To: THE ANT who wrote (2046)12/16/2019 11:01:53 AM
From: elmatador  Respond to of 2504
 
Brazil’s economy appears to be on a stronger footing than most observers had believed, official figures showed on Tuesday, with growth in the third quarter beating expectations and previous readings going back to last year being revised higher.

Brazil GDP surprise shows economy in better shape than thought

By Jamie McGeever

BRASILIA, Dec 3 (Reuters) - Brazil’s economy appears to be on a stronger footing than most observers had believed, official figures showed on Tuesday, with growth in the third quarter beating expectations and previous readings going back to last year being revised higher.

The faster growth so far this year and over the course of 2018 shows that Latin America’s largest economy steered clearer of recession than previously thought, and is accelerating into the year end.

Economists say this is evidence that the government’s economic reform agenda of getting the public finances in order and reducing the size of the state is paying off, although it also raises questions over how low the central bank can cut interest rates.

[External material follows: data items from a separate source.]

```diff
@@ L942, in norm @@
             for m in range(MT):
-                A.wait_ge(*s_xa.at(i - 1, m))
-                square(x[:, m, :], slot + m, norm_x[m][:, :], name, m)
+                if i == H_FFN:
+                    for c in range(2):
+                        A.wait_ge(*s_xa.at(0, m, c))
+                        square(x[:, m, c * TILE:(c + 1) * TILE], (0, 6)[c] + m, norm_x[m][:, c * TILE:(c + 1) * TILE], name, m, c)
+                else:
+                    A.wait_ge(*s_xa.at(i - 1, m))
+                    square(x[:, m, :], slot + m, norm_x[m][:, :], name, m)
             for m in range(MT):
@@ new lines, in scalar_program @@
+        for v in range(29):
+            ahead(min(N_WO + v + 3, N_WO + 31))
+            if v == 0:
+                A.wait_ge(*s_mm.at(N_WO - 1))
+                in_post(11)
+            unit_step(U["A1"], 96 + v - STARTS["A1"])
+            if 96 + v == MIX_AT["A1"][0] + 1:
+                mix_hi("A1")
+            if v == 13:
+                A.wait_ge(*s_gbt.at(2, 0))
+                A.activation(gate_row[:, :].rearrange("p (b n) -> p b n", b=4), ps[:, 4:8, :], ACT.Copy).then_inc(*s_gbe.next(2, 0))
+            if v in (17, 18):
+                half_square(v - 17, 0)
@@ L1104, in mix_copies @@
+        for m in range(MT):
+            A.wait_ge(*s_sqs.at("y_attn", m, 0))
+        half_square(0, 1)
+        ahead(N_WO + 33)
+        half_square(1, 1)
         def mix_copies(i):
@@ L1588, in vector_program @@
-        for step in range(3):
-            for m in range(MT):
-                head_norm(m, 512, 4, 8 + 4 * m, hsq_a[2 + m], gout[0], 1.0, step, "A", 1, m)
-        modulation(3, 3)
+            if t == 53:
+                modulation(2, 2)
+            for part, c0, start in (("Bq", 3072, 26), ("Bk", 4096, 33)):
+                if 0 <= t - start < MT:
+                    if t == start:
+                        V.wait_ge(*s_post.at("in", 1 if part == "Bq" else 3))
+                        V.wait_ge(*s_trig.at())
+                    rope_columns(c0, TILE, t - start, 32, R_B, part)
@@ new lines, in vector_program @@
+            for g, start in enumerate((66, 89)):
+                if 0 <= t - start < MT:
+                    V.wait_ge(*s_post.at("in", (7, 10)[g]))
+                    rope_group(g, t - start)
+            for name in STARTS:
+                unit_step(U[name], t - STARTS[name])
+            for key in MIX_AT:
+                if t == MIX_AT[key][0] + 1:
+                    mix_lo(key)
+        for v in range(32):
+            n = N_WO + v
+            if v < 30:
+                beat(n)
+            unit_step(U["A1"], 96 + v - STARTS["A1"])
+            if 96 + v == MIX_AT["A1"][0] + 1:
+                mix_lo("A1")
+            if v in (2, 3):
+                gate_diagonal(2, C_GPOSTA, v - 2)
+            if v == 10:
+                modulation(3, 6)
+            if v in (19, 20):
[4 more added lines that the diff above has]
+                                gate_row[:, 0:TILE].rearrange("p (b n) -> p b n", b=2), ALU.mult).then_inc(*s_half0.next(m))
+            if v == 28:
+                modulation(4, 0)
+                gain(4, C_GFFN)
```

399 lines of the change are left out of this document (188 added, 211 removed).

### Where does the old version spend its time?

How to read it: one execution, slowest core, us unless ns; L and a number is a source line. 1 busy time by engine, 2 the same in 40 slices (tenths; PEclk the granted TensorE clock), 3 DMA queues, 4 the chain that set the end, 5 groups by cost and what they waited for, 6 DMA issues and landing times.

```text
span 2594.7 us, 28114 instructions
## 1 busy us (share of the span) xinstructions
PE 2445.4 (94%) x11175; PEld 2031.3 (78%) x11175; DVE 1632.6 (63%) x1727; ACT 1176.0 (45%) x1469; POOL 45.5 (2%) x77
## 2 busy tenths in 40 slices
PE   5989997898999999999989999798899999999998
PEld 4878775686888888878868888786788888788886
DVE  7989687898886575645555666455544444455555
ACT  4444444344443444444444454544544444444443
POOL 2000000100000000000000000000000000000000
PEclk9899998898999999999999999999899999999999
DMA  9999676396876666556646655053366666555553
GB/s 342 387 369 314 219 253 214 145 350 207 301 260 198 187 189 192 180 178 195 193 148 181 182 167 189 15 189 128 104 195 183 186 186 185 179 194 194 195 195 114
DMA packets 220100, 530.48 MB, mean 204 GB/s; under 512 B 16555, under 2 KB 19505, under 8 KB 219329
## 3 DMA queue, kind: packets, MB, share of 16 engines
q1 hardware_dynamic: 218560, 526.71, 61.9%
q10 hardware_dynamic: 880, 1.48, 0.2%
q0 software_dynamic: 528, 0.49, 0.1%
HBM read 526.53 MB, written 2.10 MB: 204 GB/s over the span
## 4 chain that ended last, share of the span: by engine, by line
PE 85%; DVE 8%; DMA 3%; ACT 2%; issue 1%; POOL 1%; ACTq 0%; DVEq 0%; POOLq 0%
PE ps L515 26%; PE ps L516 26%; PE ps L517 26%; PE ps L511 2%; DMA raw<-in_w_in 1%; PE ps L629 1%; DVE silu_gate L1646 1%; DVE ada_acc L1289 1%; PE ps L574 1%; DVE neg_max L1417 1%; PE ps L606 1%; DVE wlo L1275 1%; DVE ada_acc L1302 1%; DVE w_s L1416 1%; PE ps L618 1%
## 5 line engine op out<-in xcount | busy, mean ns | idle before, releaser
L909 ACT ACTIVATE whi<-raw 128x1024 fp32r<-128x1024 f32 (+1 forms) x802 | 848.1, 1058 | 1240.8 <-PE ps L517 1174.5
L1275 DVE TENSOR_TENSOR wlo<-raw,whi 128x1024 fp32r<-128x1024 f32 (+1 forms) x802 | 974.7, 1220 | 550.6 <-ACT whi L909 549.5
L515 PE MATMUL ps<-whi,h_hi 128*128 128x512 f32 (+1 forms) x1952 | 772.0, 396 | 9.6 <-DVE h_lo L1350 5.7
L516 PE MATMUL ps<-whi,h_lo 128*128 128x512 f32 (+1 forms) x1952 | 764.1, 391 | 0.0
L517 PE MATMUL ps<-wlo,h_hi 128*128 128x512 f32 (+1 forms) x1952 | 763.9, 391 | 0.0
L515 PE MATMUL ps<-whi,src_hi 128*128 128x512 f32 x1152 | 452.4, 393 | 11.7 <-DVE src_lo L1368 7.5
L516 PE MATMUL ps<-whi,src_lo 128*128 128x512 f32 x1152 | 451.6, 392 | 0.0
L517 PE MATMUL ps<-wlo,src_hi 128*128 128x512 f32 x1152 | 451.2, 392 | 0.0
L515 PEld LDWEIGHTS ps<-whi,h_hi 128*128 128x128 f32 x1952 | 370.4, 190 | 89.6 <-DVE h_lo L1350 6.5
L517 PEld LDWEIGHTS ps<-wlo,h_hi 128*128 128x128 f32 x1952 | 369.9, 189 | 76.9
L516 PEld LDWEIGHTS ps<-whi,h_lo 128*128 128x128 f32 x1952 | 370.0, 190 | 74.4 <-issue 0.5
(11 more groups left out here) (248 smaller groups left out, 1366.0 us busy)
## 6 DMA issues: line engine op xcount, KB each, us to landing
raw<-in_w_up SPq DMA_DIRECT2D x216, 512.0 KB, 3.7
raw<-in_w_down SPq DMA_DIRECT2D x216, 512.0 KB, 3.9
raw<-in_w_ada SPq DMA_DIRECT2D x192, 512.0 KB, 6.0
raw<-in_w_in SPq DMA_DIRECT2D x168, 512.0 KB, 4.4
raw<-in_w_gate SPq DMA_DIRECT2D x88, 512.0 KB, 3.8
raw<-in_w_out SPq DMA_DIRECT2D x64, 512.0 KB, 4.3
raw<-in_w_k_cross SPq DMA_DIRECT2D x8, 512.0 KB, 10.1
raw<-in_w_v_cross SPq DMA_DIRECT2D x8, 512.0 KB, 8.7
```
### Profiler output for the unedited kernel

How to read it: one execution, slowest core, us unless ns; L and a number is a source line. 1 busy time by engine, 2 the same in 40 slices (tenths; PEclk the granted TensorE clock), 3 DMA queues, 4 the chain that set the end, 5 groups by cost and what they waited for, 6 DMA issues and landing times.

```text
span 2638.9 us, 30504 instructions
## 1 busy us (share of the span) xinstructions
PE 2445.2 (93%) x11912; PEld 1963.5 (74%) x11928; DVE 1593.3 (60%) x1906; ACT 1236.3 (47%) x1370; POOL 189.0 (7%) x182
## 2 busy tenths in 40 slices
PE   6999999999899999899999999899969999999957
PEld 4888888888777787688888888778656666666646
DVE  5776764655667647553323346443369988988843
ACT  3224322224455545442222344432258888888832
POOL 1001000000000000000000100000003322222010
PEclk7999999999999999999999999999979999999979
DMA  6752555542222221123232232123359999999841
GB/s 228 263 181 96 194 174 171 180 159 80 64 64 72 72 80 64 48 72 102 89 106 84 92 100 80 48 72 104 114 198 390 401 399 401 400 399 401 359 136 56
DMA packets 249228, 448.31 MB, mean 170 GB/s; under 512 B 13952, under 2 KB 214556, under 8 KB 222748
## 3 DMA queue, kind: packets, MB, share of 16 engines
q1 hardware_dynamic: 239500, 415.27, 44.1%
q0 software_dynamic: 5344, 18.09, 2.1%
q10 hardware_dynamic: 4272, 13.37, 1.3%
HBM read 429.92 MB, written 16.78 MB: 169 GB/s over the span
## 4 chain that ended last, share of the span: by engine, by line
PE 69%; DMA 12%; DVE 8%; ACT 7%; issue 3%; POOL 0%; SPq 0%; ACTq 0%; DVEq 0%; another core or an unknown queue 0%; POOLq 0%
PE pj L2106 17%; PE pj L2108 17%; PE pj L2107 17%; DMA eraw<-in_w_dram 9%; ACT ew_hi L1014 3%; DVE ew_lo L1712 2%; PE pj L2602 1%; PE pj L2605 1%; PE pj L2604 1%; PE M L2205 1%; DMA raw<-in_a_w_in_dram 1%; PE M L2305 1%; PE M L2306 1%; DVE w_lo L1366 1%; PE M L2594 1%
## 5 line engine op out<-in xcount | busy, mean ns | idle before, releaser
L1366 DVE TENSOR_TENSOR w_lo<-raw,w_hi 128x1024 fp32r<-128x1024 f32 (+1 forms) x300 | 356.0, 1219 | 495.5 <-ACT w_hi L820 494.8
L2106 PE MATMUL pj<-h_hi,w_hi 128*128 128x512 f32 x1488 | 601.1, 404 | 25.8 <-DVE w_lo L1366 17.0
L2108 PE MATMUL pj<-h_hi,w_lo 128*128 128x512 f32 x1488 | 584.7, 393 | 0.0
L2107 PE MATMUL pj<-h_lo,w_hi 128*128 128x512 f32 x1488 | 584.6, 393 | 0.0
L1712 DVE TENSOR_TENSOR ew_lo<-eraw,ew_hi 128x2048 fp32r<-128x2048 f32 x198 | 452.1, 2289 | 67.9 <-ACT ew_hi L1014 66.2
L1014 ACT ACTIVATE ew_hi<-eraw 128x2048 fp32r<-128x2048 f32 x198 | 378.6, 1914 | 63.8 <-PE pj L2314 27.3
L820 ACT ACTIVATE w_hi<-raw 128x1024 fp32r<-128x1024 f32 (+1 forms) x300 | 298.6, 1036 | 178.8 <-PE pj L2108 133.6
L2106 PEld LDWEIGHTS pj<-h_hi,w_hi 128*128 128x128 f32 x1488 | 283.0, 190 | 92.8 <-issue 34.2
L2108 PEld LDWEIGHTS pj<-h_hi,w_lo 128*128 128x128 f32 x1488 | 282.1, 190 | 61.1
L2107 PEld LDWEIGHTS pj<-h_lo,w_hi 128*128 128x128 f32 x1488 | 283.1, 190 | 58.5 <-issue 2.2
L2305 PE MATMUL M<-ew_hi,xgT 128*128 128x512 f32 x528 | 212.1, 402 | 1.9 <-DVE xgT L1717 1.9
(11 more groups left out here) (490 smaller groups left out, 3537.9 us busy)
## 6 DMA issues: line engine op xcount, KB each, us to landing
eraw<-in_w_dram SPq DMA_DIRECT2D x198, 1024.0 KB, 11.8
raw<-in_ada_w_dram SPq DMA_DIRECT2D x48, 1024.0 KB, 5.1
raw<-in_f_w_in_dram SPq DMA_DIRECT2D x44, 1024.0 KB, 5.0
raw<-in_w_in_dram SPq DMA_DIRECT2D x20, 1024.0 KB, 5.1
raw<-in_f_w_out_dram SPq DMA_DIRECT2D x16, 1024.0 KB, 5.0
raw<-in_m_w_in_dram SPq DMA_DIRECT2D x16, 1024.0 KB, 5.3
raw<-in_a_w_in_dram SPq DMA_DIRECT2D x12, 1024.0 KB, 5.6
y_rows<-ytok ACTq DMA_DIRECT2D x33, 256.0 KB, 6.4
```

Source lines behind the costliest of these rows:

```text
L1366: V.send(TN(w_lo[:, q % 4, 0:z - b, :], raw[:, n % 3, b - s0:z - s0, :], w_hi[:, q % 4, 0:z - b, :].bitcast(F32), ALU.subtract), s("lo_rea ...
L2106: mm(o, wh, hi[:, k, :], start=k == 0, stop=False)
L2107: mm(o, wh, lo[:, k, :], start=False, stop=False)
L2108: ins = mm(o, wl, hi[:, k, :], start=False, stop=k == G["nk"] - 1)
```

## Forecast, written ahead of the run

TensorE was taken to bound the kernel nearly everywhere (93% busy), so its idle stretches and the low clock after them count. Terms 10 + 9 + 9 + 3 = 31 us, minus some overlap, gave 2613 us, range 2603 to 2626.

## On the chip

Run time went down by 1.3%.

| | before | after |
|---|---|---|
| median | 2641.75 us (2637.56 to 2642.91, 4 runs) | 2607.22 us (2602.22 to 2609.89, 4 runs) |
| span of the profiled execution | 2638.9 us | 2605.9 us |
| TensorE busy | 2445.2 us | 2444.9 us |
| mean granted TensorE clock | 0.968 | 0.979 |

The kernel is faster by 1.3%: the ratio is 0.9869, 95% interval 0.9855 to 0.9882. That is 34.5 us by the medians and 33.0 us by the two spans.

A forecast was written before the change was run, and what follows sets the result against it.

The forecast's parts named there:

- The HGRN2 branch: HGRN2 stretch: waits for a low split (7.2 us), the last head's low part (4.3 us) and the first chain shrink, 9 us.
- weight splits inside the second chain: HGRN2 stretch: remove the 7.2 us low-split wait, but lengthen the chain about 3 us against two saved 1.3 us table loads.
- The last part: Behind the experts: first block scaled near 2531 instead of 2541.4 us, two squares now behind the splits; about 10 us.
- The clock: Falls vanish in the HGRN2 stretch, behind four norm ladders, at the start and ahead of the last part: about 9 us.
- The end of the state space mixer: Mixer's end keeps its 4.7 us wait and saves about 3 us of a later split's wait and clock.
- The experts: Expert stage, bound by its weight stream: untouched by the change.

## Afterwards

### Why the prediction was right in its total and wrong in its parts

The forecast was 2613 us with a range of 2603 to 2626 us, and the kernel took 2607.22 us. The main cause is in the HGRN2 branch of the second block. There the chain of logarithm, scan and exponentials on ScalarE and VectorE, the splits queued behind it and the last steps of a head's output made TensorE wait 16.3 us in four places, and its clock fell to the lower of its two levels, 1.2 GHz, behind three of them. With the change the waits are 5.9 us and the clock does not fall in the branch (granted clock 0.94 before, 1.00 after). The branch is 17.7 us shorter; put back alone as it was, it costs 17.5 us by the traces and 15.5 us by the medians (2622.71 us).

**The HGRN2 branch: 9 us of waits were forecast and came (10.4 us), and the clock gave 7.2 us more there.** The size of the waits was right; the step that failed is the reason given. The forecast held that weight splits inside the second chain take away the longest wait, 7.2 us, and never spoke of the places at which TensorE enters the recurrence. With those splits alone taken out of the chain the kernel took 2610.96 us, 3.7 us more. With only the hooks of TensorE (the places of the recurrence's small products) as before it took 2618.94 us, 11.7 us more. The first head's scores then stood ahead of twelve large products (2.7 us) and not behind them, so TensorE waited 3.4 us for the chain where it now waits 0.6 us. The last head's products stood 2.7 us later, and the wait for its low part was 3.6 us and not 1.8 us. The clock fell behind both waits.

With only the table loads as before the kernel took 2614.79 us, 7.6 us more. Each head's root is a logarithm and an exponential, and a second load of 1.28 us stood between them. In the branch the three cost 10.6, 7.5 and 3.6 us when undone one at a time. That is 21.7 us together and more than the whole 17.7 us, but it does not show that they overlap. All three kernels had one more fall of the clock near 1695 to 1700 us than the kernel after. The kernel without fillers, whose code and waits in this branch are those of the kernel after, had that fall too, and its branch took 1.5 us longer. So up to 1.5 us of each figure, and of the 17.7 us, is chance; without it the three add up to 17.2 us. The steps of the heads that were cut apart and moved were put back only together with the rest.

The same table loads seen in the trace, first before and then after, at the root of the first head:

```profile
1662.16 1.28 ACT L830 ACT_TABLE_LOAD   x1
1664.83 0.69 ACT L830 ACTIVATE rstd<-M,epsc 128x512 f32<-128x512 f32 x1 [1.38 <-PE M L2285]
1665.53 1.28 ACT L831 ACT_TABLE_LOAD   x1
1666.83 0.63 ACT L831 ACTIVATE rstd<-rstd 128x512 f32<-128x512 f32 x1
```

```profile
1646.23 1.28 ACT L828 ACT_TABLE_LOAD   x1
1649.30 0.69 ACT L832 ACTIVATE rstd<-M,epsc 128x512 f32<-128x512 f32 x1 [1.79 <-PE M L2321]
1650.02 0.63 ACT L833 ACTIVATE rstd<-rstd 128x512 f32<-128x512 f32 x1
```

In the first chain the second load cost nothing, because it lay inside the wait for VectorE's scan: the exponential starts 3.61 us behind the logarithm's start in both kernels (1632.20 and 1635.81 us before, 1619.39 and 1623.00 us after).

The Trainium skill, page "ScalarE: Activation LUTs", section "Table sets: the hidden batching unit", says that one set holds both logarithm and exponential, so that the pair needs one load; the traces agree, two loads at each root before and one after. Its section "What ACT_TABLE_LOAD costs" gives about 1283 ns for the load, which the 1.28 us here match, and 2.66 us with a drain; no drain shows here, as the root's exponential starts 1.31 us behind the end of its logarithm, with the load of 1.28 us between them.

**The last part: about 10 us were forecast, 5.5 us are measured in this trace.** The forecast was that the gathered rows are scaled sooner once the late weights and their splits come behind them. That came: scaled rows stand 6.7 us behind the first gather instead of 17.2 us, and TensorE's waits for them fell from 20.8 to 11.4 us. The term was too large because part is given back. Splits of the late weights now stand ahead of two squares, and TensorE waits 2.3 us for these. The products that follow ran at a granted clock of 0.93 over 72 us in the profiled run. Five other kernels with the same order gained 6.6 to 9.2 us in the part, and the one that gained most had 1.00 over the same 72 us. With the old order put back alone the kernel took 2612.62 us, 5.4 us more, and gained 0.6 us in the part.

“The latest figures and revisions are a much-needed boost to the economy, but above all, reflect the effectiveness of the government’s economic program and the central bank’s monetary policy,” said Jason Vieira, chief economist at Infinity Asset Management in Sao Paulo.

Jose Francisco Goncalves, chief economist at Banco Fator in Sao Paulo, agreed: “This is positive for the government’s reform agenda, but not so good if you expected interest rates to be heading below 4.5%.”

The central bank has slashed its benchmark Selic rate by 150 basis points to a new all-time low of 5.00% this year, boosting business and consumer sentiment, and indicated clearly it will cut another 50 bps to 4.50% later in December.

Brazil’s gross domestic product expanded 0.6% in the third quarter over the second quarter, government statistics agency IBGE said on Tuesday, driven by strong growth in agriculture, industry, business investment and domestic demand.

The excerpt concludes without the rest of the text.